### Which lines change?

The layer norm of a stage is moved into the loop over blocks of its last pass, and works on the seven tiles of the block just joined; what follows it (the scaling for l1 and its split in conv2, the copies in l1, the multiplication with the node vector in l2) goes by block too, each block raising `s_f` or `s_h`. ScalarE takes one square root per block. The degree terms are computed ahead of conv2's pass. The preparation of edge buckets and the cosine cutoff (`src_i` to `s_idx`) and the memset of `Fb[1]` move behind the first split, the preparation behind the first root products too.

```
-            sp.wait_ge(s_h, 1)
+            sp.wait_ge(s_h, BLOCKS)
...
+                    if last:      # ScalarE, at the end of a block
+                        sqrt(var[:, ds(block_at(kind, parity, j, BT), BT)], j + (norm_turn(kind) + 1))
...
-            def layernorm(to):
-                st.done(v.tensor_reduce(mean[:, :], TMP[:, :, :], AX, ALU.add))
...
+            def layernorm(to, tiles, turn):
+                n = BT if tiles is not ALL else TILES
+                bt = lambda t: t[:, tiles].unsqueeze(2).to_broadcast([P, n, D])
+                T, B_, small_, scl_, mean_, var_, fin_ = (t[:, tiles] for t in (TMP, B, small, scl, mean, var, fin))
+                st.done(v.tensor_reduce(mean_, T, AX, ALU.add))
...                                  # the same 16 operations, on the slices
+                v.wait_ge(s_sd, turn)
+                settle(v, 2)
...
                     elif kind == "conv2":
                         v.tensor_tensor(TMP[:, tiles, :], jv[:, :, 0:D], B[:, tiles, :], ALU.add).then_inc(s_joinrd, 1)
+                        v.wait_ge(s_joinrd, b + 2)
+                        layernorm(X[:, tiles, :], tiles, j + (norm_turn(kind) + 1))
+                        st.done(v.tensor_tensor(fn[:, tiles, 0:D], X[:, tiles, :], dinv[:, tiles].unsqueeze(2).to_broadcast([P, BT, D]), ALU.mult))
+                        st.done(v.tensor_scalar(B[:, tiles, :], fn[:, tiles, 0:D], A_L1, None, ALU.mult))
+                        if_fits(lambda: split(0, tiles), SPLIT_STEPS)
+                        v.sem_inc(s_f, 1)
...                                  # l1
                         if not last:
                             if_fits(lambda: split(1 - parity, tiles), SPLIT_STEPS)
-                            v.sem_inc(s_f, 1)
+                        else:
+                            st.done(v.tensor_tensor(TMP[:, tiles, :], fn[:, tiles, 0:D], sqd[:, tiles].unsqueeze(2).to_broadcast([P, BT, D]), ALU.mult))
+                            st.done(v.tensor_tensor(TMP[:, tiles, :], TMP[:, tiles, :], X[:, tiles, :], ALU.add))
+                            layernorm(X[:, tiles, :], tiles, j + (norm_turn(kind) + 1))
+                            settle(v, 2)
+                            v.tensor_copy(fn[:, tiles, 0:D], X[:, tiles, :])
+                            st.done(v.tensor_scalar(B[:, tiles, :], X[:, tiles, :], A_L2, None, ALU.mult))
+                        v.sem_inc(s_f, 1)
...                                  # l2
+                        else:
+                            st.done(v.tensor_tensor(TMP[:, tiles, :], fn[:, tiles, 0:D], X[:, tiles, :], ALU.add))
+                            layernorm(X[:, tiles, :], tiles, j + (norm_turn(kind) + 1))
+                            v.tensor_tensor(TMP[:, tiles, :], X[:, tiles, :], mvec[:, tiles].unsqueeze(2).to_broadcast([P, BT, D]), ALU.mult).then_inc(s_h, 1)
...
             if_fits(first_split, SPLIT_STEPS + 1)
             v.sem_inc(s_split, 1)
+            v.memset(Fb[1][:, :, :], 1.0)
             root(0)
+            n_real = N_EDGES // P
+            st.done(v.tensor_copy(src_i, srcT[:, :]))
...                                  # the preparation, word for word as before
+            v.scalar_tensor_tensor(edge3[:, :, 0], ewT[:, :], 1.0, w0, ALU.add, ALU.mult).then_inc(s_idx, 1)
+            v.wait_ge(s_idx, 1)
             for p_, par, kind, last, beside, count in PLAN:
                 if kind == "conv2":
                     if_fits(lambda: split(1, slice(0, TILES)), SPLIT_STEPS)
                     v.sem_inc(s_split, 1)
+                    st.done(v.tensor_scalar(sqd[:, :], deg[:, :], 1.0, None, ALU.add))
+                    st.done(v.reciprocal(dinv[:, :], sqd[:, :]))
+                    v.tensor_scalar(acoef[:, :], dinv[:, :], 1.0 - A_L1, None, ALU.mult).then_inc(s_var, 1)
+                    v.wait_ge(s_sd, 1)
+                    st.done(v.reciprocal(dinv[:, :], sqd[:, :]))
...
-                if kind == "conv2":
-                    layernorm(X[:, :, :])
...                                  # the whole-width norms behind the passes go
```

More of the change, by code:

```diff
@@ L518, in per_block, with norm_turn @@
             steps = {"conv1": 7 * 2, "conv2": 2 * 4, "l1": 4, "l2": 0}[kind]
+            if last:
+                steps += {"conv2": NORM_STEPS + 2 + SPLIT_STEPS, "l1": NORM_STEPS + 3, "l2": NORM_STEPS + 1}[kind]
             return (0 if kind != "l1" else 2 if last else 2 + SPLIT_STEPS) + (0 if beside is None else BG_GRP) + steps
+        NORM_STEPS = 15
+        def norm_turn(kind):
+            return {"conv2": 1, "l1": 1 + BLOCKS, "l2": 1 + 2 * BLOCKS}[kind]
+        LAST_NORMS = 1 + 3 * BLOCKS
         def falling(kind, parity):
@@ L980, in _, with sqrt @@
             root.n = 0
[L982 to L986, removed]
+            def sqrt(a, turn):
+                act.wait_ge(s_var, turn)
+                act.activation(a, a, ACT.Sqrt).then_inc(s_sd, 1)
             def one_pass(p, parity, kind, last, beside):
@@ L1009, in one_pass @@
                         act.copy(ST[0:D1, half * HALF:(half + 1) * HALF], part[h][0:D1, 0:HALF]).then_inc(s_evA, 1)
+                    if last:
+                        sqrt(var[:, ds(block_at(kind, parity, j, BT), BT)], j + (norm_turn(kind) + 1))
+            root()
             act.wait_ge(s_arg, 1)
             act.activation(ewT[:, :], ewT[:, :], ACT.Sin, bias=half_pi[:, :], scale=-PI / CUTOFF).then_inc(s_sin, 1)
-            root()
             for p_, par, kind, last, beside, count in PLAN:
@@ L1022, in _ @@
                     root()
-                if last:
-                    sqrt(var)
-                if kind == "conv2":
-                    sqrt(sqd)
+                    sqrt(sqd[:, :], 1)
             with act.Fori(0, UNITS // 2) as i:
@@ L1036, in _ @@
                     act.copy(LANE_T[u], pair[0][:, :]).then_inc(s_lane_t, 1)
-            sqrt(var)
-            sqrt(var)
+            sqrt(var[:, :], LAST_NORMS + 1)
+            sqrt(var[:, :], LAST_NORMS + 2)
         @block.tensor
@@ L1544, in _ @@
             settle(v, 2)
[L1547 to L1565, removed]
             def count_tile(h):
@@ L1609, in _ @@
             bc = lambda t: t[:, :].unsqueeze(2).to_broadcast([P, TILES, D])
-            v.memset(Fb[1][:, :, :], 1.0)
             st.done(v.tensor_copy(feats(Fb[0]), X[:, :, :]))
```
────────────────────────────────────────
Determine how many lines in the records above hold the word "return", and answer with that number only.

2